→ **Record excerpts**
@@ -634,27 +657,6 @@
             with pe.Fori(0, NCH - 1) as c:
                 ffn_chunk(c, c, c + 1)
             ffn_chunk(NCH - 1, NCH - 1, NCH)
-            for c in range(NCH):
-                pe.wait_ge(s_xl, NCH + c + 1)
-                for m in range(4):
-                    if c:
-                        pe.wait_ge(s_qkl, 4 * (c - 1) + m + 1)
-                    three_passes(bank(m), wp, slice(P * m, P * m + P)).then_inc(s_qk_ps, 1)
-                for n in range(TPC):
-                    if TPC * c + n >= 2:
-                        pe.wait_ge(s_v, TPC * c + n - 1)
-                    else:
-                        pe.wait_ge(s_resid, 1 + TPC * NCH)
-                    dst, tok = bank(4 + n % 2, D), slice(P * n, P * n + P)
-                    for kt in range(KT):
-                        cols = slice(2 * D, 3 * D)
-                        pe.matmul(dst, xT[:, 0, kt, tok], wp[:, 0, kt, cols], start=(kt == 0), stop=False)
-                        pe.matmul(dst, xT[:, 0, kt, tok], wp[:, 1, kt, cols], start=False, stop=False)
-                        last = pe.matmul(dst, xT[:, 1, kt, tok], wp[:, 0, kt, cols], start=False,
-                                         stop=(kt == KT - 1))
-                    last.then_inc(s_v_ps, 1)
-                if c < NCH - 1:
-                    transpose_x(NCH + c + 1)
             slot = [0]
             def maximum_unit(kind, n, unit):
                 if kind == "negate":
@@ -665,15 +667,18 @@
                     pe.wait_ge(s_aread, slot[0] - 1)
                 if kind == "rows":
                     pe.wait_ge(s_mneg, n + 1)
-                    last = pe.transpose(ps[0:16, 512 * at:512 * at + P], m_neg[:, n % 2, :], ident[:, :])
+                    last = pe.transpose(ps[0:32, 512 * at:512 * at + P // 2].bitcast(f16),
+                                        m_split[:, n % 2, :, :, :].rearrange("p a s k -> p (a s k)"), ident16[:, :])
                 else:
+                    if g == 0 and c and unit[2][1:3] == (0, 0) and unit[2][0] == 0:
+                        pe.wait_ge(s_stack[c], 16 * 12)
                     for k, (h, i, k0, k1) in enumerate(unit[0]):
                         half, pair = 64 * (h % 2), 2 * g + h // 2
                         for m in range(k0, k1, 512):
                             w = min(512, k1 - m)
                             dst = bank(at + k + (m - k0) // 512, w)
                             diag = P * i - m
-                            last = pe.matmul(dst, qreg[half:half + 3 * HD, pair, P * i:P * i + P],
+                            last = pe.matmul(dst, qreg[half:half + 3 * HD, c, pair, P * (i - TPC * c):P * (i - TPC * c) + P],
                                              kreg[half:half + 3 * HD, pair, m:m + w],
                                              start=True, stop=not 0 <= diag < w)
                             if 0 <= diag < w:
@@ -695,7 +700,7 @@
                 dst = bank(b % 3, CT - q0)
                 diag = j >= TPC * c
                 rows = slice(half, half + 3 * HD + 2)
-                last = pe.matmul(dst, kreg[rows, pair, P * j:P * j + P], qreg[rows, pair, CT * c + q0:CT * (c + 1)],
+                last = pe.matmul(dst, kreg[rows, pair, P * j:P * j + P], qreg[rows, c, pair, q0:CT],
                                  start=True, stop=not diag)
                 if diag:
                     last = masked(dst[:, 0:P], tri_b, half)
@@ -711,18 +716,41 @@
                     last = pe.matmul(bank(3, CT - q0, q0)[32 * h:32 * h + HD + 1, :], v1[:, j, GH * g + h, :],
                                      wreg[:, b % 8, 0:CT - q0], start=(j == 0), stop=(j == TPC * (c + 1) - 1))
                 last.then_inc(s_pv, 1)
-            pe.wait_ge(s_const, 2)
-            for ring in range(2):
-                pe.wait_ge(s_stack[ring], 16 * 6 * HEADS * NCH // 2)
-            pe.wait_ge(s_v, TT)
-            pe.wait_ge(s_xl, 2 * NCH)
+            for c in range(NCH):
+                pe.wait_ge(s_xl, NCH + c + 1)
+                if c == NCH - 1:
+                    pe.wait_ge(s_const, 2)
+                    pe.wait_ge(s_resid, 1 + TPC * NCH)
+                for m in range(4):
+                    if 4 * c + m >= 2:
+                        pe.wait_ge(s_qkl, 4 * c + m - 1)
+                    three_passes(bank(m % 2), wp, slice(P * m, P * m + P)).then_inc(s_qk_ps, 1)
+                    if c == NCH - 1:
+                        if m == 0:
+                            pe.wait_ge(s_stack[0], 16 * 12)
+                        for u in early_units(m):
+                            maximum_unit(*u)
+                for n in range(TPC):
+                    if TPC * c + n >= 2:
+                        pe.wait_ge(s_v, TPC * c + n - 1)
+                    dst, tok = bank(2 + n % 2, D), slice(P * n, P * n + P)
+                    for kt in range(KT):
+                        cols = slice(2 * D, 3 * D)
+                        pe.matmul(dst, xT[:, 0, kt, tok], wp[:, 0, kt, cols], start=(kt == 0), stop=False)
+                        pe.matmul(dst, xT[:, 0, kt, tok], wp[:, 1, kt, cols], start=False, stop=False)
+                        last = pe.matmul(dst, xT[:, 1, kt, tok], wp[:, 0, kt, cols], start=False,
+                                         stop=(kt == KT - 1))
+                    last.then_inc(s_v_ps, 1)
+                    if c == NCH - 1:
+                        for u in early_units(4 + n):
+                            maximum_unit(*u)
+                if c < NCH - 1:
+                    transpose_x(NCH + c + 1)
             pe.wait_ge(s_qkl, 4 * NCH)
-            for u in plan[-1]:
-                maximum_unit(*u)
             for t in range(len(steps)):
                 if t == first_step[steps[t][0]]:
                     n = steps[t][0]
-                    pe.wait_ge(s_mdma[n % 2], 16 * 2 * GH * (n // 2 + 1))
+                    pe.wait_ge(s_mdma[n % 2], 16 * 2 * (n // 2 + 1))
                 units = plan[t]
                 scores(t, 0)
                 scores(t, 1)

→ **What to work on**
Reproduce exactly the lines running from the one with "pe.wait_ge(s_stack[0], 16 * 12)" to the last line of the listing above. Add nothing else.

→ **Solution for this exercise**
+                            pe.wait_ge(s_stack[0], 16 * 12)
+                        for u in early_units(m):
+                            maximum_unit(*u)
+                for n in range(TPC):
+                    if TPC * c + n >= 2:
+                        pe.wait_ge(s_v, TPC * c + n - 1)
+                    dst, tok = bank(2 + n % 2, D), slice(P * n, P * n + P)
+                    for kt in range(KT):
+                        cols = slice(2 * D, 3 * D)
+                        pe.matmul(dst, xT[:, 0, kt, tok], wp[:, 0, kt, cols], start=(kt == 0), stop=False)
+                        pe.matmul(dst, xT[:, 0, kt, tok], wp[:, 1, kt, cols], start=False, stop=False)
+                        last = pe.matmul(dst, xT[:, 1, kt, tok], wp[:, 0, kt, cols], start=False,
+                                         stop=(kt == KT - 1))
+                    last.then_inc(s_v_ps, 1)
+                    if c == NCH - 1:
+                        for u in early_units(4 + n):
+                            maximum_unit(*u)
+                if c < NCH - 1:
+                    transpose_x(NCH + c + 1)
             pe.wait_ge(s_qkl, 4 * NCH)
-            for u in plan[-1]:
-                maximum_unit(*u)
             for t in range(len(steps)):
                 if t == first_step[steps[t][0]]:
                     n = steps[t][0]
-                    pe.wait_ge(s_mdma[n % 2], 16 * 2 * GH * (n // 2 + 1))
+                    pe.wait_ge(s_mdma[n % 2], 16 * 2 * (n // 2 + 1))
                 units = plan[t]
                 scores(t, 0)
                 scores(t, 1)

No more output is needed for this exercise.